Dariusz Mioduski o transferach: Nie będzie tak źle, jak niektórzy myślą

Agencja Gazeta / Kuba Atys / Na zdjęciu: Dariusz Mioduski
Agencja Gazeta / Kuba Atys / Na zdjęciu: Dariusz Mioduski

Dariusz Mioduski jest zadowolony z pracy, jaką wykonuje Ricardo Sa Pinto. Zapytany o transfery, odpowiedział, że "zobaczymy", ale dodał też, że "nie będzie tak źle".

- Zobaczymy. Wydaje mi się, że nie będzie tak źle, jak niektórzy myślą - powiedział Dariusz Mioduski, prezes Legii Warszawa, w rozmowie z telewizją Canal+, gdy został zapytany o plany transferowe na zimowe okienko.

Media łączą mistrza Polski z kilkoma piłkarzami. Spekuluje się, że Legia jest zainteresowana Arvydasem Novikovasem  z Jagiellonii Białystok oraz zawodnikiem Lechii Gdańsk Lukasem Haraslinem.

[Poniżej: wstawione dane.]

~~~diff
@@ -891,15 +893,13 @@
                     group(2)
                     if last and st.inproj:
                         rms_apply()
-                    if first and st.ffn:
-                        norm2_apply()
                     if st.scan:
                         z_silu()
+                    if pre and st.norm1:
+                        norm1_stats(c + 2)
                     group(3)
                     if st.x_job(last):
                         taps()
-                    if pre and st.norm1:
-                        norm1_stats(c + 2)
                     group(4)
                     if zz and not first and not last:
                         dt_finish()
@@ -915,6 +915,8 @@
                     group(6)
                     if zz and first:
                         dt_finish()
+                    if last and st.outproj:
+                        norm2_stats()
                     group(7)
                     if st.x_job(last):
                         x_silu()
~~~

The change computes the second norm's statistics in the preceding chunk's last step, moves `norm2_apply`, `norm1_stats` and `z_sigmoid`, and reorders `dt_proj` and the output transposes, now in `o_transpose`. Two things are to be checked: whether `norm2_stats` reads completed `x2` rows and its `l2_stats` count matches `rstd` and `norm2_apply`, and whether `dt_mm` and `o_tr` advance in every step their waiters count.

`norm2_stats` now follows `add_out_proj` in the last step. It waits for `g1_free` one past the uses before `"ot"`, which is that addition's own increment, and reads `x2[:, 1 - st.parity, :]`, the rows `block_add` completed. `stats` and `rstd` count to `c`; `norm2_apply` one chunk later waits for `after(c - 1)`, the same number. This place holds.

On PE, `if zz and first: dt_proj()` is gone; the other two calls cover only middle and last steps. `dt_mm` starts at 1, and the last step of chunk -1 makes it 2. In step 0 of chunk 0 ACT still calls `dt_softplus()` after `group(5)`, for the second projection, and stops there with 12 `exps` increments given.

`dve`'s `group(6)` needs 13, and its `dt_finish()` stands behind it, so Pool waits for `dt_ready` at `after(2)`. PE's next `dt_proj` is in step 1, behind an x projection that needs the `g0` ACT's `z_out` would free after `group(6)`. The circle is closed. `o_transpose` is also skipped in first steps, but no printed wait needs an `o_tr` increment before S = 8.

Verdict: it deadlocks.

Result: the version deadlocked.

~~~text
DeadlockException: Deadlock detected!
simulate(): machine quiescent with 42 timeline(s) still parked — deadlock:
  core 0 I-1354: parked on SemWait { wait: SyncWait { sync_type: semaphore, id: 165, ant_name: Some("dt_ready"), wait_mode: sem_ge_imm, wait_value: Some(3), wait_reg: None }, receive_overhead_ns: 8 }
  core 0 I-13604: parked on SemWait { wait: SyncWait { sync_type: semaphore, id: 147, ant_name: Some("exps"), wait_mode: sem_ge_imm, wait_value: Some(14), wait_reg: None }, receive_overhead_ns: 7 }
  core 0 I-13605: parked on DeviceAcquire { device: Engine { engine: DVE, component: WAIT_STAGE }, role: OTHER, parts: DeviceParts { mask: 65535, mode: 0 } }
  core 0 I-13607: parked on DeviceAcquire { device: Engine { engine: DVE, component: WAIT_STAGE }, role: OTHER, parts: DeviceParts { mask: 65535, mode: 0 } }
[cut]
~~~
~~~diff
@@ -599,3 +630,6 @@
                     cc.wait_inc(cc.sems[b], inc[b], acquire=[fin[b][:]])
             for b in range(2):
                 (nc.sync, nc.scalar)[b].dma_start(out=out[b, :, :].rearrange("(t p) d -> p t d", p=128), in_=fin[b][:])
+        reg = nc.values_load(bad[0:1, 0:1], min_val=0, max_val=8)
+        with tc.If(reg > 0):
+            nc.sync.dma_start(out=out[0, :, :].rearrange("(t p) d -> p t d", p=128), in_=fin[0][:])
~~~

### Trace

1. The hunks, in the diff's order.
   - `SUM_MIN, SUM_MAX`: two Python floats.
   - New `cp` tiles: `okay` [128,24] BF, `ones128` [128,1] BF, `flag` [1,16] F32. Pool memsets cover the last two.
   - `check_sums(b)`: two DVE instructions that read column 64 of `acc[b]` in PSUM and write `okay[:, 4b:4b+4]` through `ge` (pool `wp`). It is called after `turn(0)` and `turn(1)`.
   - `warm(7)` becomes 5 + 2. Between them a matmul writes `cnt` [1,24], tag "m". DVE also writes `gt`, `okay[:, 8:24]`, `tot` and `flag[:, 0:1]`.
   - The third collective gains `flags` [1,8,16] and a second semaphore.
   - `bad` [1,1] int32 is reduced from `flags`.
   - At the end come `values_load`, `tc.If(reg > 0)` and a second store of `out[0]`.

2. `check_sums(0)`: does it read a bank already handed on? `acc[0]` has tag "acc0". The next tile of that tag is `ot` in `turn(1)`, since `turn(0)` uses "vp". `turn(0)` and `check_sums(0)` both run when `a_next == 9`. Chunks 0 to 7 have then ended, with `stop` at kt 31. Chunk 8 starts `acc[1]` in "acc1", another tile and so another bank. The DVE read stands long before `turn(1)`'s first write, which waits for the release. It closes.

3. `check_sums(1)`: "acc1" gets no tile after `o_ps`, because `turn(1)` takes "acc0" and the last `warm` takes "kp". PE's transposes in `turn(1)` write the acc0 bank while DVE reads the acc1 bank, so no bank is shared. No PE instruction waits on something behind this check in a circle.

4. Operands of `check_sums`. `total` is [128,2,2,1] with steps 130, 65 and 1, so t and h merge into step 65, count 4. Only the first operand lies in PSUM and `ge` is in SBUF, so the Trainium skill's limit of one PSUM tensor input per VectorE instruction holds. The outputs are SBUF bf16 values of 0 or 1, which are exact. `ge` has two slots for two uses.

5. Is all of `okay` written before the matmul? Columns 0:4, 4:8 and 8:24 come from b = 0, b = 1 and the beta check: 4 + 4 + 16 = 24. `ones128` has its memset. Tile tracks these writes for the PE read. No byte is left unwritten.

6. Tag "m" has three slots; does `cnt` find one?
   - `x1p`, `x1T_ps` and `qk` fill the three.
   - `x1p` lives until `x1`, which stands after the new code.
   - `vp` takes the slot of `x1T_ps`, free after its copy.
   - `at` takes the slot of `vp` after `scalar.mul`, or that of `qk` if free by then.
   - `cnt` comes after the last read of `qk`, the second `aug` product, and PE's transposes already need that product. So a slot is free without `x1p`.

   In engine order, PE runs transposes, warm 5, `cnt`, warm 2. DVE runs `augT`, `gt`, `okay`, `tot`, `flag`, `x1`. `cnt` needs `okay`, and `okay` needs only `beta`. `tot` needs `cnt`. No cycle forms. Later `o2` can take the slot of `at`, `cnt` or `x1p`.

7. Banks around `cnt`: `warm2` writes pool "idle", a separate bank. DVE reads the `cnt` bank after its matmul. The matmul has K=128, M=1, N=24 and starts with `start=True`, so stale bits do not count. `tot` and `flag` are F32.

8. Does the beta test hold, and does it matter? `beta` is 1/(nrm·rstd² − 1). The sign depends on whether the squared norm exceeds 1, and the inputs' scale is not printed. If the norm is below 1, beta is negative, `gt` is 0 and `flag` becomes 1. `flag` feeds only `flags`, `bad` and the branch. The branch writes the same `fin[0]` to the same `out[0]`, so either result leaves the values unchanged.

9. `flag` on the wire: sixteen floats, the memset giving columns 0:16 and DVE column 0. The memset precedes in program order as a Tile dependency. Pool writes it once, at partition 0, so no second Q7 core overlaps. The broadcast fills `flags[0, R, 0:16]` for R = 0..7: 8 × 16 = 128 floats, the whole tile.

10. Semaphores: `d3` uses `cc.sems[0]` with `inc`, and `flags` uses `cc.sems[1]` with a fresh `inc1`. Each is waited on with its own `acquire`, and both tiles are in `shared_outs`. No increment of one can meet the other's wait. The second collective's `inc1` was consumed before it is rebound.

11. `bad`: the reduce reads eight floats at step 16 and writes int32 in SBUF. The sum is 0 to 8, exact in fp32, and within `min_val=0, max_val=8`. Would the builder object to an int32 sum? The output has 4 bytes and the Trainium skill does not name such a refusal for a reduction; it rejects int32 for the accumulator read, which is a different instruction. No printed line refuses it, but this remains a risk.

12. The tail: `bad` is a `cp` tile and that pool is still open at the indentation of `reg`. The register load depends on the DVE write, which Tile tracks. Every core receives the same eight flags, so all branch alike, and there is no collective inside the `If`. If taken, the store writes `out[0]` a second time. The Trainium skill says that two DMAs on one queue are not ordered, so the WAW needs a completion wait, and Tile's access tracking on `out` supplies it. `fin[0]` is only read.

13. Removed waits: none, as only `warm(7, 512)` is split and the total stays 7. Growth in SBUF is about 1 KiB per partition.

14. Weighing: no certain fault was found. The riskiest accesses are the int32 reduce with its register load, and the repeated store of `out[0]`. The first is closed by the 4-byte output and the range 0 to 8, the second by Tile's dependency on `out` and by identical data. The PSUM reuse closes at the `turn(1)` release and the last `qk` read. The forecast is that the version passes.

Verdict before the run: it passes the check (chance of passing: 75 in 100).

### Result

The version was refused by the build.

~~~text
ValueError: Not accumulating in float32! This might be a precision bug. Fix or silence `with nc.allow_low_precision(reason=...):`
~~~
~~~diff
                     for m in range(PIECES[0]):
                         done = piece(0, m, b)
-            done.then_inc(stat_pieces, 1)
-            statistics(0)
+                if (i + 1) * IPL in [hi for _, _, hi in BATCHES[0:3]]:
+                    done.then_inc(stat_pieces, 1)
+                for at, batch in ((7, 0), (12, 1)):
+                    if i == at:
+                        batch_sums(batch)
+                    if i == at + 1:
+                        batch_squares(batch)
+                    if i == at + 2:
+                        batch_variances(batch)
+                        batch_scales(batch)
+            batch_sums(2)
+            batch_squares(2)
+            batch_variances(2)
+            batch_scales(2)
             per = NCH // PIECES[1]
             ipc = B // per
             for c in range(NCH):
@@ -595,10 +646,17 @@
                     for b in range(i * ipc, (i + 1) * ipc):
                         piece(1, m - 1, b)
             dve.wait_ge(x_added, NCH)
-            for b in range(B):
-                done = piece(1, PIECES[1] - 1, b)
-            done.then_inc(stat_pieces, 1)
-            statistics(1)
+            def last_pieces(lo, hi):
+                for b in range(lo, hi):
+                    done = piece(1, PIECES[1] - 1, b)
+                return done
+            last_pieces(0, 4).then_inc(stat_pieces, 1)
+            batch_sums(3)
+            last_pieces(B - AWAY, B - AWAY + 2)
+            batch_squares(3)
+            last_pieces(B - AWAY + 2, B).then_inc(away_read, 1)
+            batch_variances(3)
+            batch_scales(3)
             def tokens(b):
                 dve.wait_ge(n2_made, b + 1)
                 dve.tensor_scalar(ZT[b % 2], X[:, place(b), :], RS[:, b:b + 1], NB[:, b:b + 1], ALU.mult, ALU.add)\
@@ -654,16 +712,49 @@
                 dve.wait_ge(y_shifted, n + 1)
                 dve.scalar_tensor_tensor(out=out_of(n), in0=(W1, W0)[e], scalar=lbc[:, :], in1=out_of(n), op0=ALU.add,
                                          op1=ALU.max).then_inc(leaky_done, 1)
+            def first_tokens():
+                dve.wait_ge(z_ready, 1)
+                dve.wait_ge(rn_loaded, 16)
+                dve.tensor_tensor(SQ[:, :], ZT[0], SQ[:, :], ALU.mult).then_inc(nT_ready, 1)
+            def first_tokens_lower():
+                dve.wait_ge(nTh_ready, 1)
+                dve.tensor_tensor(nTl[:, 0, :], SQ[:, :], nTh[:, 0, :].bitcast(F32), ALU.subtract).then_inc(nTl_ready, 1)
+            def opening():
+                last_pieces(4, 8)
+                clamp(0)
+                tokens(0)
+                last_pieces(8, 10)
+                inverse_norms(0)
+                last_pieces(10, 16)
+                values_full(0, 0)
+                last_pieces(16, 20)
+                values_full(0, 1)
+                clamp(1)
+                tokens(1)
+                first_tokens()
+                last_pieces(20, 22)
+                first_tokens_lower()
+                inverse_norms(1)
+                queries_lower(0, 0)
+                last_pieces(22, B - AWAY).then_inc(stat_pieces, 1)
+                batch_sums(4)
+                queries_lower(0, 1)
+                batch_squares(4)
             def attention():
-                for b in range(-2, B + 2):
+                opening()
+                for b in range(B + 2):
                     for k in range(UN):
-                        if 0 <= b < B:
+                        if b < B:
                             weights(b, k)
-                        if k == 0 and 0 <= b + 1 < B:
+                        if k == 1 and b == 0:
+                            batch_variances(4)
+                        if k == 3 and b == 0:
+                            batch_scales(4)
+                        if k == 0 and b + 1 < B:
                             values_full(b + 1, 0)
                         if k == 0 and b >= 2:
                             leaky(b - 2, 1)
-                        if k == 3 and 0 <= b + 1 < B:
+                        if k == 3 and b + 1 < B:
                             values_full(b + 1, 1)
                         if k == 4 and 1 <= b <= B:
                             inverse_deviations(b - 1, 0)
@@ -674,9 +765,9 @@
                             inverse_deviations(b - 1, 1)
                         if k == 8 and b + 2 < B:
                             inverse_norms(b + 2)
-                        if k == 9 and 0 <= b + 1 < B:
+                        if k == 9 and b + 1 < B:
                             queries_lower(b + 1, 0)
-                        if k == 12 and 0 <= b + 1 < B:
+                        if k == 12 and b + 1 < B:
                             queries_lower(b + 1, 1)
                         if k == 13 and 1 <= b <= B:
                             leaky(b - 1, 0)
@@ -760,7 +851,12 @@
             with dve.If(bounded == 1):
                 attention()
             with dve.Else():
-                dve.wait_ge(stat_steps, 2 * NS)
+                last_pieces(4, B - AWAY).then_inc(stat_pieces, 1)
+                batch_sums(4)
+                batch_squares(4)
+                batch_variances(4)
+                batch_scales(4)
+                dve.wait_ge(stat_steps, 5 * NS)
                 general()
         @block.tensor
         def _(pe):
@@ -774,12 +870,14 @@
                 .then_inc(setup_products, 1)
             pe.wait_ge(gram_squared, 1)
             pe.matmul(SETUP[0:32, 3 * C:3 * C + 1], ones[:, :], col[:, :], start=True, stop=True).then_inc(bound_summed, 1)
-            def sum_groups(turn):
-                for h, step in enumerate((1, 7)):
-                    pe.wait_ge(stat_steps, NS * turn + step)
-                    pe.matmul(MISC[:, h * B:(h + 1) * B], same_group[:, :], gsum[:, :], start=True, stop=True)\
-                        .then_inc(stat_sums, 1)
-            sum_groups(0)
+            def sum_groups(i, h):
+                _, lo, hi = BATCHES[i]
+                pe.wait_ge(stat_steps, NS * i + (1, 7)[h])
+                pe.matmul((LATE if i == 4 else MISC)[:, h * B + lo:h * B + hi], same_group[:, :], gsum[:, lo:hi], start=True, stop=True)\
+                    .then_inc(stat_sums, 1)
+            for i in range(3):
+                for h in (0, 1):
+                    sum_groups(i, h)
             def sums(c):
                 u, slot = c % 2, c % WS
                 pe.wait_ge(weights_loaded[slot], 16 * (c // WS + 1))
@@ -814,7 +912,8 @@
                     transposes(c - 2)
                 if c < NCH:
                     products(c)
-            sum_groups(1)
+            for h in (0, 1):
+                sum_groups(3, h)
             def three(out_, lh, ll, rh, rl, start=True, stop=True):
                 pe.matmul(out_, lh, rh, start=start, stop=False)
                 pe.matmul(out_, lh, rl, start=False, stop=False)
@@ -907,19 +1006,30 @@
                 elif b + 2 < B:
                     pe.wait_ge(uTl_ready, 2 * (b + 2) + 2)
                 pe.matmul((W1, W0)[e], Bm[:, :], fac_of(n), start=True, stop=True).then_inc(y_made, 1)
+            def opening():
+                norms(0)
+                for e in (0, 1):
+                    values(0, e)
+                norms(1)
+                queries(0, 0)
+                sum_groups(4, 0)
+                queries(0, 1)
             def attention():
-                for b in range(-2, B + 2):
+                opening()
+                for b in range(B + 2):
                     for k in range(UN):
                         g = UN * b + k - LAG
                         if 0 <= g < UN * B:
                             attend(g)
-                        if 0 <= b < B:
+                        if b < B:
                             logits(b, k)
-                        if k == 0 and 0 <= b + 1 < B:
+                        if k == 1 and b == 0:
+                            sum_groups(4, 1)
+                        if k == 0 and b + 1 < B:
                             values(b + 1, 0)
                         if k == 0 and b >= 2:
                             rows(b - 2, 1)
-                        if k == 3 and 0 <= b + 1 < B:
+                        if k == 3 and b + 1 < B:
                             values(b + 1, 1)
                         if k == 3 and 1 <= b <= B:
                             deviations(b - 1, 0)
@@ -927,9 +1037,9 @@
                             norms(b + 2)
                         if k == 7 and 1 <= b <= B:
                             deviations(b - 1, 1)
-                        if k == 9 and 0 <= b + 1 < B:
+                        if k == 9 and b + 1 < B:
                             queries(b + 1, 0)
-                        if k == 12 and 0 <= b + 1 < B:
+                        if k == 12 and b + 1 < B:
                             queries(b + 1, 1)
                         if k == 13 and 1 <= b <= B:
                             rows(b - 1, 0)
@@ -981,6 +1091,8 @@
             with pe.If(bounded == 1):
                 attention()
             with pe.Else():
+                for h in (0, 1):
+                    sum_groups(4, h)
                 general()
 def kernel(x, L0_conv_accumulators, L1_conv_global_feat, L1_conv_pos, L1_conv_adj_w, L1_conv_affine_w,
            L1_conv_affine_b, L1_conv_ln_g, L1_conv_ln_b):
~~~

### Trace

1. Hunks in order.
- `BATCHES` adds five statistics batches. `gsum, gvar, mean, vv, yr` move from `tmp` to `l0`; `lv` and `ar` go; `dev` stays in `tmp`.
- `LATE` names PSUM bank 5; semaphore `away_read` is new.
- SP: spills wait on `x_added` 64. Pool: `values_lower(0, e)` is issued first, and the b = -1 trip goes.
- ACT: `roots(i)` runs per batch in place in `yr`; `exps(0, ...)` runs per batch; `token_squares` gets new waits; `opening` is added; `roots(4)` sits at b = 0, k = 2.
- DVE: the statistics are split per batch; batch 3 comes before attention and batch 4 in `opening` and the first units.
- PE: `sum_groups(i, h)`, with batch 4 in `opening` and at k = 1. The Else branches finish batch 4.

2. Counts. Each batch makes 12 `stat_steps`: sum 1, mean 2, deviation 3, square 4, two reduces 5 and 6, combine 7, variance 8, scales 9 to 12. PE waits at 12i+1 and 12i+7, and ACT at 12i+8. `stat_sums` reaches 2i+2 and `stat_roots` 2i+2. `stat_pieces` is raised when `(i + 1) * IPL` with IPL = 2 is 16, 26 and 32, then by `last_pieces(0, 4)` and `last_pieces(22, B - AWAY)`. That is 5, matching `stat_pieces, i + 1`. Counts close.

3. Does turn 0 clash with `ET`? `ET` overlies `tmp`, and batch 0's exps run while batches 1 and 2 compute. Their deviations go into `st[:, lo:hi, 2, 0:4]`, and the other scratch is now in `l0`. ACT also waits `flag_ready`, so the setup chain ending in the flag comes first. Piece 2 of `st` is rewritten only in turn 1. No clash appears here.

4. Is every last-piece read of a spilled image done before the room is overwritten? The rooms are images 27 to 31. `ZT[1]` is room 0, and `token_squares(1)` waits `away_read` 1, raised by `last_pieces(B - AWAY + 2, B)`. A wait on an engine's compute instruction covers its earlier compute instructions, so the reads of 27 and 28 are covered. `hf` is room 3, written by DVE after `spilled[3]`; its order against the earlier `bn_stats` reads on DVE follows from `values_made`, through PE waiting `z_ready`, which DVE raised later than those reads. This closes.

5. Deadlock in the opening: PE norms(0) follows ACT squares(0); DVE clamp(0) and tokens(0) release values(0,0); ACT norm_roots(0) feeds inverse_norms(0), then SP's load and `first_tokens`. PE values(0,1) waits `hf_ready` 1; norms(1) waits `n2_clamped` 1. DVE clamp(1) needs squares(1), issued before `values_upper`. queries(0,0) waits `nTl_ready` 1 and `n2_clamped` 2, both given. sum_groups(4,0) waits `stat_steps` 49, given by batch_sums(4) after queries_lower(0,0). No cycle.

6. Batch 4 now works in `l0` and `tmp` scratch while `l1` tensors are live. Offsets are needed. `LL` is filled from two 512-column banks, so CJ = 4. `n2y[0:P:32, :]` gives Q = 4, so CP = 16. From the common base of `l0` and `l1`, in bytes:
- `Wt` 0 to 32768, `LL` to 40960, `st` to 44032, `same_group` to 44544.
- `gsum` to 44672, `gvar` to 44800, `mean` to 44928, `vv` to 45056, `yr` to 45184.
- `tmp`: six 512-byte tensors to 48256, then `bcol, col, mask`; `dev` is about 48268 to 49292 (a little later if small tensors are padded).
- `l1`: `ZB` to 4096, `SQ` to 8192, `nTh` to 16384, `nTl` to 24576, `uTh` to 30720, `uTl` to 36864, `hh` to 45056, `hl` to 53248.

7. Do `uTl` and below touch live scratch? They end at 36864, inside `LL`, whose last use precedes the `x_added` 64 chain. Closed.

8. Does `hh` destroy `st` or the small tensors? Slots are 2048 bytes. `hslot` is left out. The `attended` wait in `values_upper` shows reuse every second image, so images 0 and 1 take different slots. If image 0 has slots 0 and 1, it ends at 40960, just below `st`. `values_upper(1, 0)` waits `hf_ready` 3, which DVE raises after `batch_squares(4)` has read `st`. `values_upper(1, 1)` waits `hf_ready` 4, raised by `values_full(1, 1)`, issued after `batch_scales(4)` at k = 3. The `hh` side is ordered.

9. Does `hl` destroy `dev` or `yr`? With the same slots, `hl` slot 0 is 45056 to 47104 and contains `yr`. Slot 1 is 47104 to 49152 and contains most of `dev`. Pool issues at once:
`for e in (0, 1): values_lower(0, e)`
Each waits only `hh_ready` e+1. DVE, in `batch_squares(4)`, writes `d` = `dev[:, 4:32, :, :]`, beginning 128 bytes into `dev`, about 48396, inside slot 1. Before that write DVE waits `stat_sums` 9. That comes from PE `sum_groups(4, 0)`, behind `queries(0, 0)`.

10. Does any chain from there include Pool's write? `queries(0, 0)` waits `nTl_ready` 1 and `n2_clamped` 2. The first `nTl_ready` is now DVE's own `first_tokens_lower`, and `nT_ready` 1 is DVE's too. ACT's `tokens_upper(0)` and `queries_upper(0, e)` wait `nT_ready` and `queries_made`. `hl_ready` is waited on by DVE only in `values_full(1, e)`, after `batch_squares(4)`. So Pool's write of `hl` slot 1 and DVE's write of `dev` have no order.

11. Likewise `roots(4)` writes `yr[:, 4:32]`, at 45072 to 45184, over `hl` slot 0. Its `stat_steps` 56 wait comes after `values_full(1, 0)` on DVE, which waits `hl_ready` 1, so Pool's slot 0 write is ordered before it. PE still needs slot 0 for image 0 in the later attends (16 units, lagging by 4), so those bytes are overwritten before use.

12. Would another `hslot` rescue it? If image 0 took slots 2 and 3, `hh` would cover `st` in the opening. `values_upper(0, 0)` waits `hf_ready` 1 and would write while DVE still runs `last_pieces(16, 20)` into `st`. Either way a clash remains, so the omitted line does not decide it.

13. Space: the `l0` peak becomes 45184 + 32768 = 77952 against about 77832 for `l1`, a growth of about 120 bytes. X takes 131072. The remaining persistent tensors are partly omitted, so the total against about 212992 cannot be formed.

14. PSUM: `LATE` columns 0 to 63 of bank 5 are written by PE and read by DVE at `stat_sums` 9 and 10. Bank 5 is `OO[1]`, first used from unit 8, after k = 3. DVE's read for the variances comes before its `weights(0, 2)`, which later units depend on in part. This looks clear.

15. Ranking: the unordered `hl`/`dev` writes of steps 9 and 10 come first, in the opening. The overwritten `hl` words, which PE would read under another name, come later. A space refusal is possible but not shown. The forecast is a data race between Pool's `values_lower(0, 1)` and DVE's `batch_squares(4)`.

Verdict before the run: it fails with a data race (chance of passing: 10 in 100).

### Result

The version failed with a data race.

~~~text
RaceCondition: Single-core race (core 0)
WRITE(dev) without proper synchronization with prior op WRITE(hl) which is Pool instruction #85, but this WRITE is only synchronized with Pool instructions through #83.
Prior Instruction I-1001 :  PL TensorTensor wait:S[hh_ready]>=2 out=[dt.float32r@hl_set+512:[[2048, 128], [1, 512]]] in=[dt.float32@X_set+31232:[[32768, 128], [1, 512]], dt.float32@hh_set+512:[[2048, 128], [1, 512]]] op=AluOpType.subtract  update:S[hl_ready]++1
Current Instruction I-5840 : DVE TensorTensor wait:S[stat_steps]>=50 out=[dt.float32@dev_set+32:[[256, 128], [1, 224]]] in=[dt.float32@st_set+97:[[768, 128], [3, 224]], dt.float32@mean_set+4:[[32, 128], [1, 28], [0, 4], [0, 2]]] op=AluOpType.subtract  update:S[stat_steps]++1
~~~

Prezes Legii jest także zadowolony z pracy, jaką wykonuje Ricardo Sa Pinto. Portugalczyk w połowie sierpnia podpisał kontrakt i z dotychczasowych 18 meczów wygrał osiem, sześć zremisował i dwa przegrał. - On do nas przyszedł z reputacją, która wydaje mi się nie fair. To jednak trener dla Legii. Ma to coś, czego ja wymagam: nienawiść do przegrywania. Nie akceptuje porażek - dodał Mioduski. Podkreślił, że Sa Pinto cieszy się autorytetem w szatni.

W tabeli Lotto Ekstraklasy Legia zajmuje drugie miejsce ze stratą pięciu punktów do pierwszej Lechii Gdańsk.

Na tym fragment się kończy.